Business Standard

Covid takes the wind out of IPO sails; only 11 filed in CY20

WWW.SMARTINVES­TOR.IN FOR INFORMED DECISION MAKING Number down from 27 filings last year

- SUNDAR SETHURAMAN

The pandemic has been a dampener for IPO (initial public offering) aspirants. So far this year, only 11 companies have filed their draft offer document with the Securities and Exchange Board of India (Sebi), down from 27 last year.

Market players said the lockdown and social-distancing norms had made it difficult for companies, investment bankers, and legal firms to do the paperwork for an IPO filing.

Add to that, the economic shock created by the pandemic has worsened the profit and loss accounts of many companies, which is acting as a deterrent.

“When the economy is not doing that well, you do not need that much of growth capital. Quite a few sectors have been badly hit. Even those companies which want to do purely secondary sales will find merit in waiting if their sectors are badly impacted due to the pandemic,” said V Jayasankar, head of equity capital markets, Kotak Investment Banking.

Uncertaint­y regarding valuation has led to companies keeping their IPO plans on the back burner.

“Companies will have to file with the last audited results. And the minute you file that, people will start guessing the valuation. Why would anybody file with bad numbers? At the best, sales are stagnant, and in such a situation, you will not get your expected valuation from the market,” said Rajendra Naik, managing director (investment banking), Centrum Capital, adding that many Ipo-bound companies did not have good growth last year either.

Companies are worried about investor concerns regarding the impact of the pandemic on their businesses.

“When one does an IPO, one has to tell the story completely to explain why things are harsh now, and the prospects.
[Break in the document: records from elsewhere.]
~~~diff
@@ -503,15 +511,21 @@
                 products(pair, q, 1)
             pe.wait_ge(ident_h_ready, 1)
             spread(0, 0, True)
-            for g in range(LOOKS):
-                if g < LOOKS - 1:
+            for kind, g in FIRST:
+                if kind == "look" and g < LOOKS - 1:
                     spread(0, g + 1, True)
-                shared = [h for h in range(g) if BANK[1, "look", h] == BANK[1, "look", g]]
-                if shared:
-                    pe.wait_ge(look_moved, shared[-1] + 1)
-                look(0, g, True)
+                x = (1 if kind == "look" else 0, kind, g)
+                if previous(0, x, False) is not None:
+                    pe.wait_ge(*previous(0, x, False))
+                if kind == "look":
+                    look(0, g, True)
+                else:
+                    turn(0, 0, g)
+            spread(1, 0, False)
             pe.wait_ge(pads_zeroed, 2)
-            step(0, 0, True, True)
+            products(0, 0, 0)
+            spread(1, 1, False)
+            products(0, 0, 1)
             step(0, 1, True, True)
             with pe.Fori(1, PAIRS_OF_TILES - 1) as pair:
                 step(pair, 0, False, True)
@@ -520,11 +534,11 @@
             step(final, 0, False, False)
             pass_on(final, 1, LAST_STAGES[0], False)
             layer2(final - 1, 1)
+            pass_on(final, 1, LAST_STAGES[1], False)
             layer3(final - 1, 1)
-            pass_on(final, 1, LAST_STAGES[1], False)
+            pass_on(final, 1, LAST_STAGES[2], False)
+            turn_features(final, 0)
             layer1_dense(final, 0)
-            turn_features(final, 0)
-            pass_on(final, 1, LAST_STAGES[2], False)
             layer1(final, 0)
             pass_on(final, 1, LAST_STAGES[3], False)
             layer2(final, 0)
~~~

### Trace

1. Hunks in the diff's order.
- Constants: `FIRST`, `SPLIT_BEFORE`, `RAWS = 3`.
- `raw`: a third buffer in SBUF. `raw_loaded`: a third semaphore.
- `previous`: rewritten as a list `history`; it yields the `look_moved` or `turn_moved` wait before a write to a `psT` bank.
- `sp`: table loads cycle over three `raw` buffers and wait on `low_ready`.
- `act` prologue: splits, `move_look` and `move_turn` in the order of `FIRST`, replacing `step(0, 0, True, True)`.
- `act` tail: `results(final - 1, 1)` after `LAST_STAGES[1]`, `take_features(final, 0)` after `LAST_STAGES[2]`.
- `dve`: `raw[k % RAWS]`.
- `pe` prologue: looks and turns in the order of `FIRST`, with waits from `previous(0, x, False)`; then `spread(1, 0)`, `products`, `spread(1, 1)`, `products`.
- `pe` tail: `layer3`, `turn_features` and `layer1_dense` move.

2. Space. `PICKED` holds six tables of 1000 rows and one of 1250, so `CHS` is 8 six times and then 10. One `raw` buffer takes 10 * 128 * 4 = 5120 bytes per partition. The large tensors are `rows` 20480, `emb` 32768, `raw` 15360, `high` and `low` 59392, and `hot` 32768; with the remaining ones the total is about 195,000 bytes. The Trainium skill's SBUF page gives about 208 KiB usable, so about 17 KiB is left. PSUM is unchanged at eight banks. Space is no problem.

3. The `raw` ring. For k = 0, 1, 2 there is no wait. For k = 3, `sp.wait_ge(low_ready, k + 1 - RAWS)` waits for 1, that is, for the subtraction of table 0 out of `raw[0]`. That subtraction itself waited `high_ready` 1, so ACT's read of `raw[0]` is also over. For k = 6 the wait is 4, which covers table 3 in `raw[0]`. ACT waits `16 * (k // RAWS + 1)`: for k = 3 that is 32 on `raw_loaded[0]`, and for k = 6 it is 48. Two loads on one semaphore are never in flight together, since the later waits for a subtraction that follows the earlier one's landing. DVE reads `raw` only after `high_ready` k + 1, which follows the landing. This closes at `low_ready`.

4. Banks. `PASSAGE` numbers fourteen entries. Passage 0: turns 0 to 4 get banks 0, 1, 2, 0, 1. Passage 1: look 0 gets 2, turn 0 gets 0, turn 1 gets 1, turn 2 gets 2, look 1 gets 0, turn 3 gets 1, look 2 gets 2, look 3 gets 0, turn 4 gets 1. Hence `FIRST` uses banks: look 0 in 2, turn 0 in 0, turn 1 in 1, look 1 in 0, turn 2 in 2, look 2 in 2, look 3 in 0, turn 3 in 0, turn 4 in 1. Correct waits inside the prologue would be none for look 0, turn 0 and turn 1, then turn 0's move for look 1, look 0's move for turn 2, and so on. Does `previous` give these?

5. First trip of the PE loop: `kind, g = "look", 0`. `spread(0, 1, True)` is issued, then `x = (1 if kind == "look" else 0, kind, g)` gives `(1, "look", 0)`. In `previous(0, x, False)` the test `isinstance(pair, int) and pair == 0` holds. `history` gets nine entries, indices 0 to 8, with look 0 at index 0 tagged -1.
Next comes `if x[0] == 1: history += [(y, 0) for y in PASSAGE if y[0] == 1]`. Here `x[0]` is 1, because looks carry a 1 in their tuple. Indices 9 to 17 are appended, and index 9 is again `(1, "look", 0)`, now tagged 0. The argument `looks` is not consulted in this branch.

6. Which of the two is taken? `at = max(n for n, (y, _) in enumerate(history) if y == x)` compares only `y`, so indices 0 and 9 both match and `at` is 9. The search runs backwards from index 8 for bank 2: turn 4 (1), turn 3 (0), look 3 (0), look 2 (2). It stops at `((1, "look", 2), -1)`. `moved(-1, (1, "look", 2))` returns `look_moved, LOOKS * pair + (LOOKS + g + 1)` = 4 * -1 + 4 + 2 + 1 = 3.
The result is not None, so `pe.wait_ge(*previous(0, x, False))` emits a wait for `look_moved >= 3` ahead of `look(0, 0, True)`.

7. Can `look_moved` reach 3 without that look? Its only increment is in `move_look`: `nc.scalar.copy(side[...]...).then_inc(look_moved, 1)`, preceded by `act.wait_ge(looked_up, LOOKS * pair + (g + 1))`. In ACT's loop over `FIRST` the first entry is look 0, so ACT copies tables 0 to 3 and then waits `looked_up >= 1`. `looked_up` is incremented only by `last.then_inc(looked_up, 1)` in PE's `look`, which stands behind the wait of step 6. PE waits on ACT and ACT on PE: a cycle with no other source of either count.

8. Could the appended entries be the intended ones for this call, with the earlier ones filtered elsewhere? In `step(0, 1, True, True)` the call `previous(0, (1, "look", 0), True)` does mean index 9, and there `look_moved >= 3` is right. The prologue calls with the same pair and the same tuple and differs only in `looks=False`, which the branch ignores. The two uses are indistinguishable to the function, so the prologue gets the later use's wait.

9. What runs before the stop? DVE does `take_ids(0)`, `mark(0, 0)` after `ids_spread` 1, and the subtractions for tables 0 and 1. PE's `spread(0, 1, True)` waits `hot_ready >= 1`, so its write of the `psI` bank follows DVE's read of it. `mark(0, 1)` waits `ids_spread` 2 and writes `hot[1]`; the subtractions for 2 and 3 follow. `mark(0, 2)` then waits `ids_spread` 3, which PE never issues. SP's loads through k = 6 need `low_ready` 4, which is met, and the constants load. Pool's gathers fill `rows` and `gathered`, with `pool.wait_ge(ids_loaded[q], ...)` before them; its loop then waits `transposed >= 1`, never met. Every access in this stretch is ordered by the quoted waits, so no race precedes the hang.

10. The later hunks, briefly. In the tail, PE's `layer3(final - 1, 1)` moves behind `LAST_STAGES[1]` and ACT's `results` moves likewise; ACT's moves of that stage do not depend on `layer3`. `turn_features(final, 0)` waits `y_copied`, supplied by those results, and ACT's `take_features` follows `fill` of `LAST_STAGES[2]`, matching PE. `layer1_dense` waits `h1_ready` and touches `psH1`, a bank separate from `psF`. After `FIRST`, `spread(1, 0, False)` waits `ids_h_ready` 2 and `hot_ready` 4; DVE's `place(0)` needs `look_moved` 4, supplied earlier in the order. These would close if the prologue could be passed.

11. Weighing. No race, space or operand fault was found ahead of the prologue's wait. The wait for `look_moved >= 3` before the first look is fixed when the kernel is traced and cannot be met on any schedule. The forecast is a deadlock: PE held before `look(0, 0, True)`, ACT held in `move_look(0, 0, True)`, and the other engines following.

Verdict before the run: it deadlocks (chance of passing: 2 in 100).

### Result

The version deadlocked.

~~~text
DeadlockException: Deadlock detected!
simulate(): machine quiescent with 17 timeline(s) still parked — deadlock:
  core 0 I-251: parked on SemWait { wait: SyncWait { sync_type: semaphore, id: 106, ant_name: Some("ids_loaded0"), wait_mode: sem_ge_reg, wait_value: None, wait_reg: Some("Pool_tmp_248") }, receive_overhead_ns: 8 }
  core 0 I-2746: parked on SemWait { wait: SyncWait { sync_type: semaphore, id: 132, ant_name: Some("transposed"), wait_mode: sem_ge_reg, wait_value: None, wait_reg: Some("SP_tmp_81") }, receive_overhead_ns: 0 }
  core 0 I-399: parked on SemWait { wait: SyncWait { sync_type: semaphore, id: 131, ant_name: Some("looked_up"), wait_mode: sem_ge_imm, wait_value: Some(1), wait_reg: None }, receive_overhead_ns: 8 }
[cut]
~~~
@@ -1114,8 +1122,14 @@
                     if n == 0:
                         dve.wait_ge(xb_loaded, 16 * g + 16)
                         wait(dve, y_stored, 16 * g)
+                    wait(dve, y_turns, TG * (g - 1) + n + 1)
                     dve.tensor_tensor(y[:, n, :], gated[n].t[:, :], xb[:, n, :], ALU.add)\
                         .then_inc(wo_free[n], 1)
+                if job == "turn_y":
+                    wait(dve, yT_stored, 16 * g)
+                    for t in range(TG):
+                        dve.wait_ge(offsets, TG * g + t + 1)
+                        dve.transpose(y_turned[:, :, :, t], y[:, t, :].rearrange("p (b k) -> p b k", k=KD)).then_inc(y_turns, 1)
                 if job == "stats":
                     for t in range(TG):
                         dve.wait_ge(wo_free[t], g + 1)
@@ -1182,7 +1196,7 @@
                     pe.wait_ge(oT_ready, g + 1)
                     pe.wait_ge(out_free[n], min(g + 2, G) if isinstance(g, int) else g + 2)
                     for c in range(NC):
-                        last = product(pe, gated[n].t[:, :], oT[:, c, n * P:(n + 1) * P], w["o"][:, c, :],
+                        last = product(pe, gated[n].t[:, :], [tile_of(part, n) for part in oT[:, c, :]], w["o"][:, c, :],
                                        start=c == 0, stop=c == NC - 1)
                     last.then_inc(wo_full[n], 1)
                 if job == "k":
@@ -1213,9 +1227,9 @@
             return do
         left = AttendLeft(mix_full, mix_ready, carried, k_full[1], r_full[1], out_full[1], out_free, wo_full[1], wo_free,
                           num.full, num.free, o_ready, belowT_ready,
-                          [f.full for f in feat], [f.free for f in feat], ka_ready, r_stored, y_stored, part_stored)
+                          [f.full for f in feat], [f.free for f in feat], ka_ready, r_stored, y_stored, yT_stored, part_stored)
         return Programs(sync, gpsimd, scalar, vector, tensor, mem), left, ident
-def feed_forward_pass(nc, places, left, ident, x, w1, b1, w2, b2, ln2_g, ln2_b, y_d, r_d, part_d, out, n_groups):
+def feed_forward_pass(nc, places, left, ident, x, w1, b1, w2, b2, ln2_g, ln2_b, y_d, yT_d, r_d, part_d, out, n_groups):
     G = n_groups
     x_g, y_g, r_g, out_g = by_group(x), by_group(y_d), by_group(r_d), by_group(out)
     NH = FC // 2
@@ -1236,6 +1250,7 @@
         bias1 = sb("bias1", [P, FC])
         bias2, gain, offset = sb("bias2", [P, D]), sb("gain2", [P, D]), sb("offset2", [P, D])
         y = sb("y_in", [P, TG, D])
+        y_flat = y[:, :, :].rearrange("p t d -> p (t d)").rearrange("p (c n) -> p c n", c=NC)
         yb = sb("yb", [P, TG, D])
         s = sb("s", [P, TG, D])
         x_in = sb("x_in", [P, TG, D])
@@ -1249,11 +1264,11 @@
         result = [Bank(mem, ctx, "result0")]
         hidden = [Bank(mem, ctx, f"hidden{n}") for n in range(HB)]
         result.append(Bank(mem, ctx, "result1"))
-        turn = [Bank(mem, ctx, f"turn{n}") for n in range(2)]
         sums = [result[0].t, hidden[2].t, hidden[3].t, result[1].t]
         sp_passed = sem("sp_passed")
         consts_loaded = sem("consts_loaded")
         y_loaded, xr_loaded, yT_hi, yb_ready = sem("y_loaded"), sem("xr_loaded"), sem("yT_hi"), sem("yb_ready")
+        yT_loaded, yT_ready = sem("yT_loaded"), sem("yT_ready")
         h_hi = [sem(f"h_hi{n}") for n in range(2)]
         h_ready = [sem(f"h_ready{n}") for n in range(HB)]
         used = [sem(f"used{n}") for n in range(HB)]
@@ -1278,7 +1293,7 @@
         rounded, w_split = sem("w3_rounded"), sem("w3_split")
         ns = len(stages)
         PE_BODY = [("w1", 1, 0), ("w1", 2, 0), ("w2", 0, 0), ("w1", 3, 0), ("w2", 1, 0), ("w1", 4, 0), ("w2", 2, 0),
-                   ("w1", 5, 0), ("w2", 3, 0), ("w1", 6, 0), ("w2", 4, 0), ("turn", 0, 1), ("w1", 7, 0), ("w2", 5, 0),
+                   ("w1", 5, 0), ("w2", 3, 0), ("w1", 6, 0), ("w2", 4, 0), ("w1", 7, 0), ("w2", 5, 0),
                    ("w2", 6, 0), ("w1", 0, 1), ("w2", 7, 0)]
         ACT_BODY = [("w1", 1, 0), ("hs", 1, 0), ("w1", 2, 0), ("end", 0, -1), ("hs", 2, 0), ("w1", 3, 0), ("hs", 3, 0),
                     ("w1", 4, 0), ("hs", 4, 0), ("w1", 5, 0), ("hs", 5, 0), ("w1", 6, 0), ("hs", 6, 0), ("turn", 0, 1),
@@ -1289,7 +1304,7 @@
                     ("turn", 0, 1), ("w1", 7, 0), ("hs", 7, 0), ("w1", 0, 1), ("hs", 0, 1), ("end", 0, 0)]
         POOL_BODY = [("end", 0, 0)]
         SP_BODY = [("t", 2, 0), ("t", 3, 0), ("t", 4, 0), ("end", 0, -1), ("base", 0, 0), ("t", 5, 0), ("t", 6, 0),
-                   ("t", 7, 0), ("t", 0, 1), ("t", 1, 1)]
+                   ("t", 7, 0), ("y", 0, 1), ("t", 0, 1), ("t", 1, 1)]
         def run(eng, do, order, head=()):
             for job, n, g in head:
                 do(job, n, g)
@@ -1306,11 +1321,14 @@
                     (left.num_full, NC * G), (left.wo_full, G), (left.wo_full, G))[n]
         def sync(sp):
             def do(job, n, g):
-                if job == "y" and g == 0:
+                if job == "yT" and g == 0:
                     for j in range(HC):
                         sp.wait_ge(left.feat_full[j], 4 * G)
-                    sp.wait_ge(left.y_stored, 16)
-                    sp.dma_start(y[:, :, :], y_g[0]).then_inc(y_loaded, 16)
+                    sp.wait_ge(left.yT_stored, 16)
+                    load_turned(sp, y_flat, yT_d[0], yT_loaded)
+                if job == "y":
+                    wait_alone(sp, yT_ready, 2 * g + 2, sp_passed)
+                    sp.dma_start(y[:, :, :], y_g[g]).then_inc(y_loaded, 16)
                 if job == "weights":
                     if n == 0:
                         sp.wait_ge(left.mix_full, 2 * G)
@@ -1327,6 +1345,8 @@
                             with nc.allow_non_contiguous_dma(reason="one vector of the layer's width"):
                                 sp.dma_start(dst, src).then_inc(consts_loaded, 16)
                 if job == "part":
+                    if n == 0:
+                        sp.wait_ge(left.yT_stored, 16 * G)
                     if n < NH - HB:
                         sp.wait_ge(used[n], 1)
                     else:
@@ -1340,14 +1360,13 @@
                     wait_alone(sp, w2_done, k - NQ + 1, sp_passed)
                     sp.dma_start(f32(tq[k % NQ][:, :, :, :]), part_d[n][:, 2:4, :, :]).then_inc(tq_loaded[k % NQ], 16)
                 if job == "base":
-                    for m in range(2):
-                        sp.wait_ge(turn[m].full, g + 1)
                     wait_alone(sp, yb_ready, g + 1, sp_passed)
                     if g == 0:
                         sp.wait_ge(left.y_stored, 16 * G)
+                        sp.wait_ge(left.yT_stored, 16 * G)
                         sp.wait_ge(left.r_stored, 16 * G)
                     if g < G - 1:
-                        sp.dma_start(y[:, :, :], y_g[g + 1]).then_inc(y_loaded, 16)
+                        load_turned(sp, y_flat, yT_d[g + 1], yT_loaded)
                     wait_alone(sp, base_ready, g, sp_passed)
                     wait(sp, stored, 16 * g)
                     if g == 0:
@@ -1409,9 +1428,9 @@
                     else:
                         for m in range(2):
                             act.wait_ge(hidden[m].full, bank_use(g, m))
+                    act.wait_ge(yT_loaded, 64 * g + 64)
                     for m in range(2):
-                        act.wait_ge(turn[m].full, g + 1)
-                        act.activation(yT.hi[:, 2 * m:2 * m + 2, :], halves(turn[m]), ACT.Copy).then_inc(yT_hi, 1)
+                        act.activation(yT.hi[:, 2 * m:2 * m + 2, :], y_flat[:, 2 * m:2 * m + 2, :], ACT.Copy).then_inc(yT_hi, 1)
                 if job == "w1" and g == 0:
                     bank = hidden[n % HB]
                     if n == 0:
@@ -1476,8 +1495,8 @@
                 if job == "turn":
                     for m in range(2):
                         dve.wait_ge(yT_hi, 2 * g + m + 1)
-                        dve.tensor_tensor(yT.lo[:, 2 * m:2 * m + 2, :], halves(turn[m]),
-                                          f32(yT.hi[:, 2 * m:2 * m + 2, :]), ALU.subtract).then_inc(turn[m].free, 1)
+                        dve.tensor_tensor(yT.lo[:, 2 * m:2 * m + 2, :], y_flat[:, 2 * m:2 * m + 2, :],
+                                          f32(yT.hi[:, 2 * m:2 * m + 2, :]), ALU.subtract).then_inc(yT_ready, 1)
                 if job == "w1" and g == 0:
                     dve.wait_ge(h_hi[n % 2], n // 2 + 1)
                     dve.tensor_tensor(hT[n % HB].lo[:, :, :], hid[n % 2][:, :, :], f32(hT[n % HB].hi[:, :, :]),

Hence Ipo-bound companies may wait a little longer when the economy is not doing well,” said Jayasankar.

Skanda Jayaraman, managing director (investment banking), Spark Capital, said companies would require a lot of data to assess the situation.

“Most people do not have the data now,” added Jayaraman.

Bankers said IPO filings were a lengthy and tedious process. Doubts over sustainabi­lity in a secondary market rally make it difficult for companies to time the IPO, according to them.

“The markets have risen because of surplus liquidity. And this is a global phenomenon. Doing an IPO is one thing; after the IPO, the company needs price support and for that you need long-term money that will support it if the economy goes down. The fear most people have is you can do an IPO, but six months down the line, if the markets decide to catch up with the economy and correct, there is fear of their stocks tumbling,” said Jayaraman.

Typically, there is a rush in filing in September because companies can file their prospects based on their March numbers. Filings that take place after September have to disclose their June-quarter numbers. As the June quarter is when most companies see the maximum disruption, the IPO filing slump could continue. Experts said only companies which could demonstrat­e they had emerged stronger from the Covid-19 pandemic could muster the courage to file their IPO documents now.